--- Excerpted records Enclosed Below ---

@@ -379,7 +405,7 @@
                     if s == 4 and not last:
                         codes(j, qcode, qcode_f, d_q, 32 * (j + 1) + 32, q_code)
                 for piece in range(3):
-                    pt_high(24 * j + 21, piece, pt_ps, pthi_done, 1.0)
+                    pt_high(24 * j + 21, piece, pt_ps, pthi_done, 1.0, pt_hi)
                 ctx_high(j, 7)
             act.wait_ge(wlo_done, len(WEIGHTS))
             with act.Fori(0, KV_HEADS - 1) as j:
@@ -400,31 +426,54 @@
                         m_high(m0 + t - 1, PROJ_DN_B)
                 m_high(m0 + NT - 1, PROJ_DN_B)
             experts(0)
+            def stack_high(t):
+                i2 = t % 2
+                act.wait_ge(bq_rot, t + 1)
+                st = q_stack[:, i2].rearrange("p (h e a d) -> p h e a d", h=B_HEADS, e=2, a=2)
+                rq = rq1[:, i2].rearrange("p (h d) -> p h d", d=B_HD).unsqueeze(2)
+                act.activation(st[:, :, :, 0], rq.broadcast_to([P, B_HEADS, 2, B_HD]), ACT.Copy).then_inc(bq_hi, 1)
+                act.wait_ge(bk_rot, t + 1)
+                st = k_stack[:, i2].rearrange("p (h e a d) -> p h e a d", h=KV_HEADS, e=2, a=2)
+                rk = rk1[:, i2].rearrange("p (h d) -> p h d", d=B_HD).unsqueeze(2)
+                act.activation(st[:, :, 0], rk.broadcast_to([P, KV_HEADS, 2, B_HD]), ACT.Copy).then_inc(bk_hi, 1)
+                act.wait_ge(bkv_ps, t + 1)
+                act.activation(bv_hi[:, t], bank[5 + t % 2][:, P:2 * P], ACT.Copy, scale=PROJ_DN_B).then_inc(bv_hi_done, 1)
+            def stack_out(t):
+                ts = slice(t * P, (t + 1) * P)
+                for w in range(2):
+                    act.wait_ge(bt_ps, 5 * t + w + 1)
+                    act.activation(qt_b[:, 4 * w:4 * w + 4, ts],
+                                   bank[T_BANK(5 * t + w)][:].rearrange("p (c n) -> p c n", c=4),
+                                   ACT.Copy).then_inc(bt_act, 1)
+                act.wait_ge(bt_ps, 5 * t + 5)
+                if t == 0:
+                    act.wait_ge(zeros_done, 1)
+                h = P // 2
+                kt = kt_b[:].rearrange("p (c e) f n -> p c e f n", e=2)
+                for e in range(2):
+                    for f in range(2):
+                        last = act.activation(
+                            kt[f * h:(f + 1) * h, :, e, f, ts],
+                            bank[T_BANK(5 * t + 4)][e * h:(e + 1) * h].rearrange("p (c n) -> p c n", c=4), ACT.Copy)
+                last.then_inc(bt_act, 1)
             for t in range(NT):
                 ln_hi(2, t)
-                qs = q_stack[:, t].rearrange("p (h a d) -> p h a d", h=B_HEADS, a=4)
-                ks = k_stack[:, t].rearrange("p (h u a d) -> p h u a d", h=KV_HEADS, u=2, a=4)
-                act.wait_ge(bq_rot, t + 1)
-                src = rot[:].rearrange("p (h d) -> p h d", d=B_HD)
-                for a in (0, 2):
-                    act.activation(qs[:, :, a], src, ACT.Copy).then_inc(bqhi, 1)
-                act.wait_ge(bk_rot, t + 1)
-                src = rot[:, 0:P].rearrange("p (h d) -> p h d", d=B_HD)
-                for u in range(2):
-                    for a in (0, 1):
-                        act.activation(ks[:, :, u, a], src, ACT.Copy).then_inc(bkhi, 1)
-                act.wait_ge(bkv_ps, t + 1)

--- End of Enclosed Excerpted records ---

## Required action
Every line from the line containing "pthi_done, 1.0, pt_hi)" through the line containing "-400,31 +426,54 @@" in the records above must be retyped exactly. Leave out the rest.

## Answer to the problem
+                    pt_high(24 * j + 21, piece, pt_ps, pthi_done, 1.0, pt_hi)
                 ctx_high(j, 7)
             act.wait_ge(wlo_done, len(WEIGHTS))
             with act.Fori(0, KV_HEADS - 1) as j:
@@ -400,31 +426,54 @@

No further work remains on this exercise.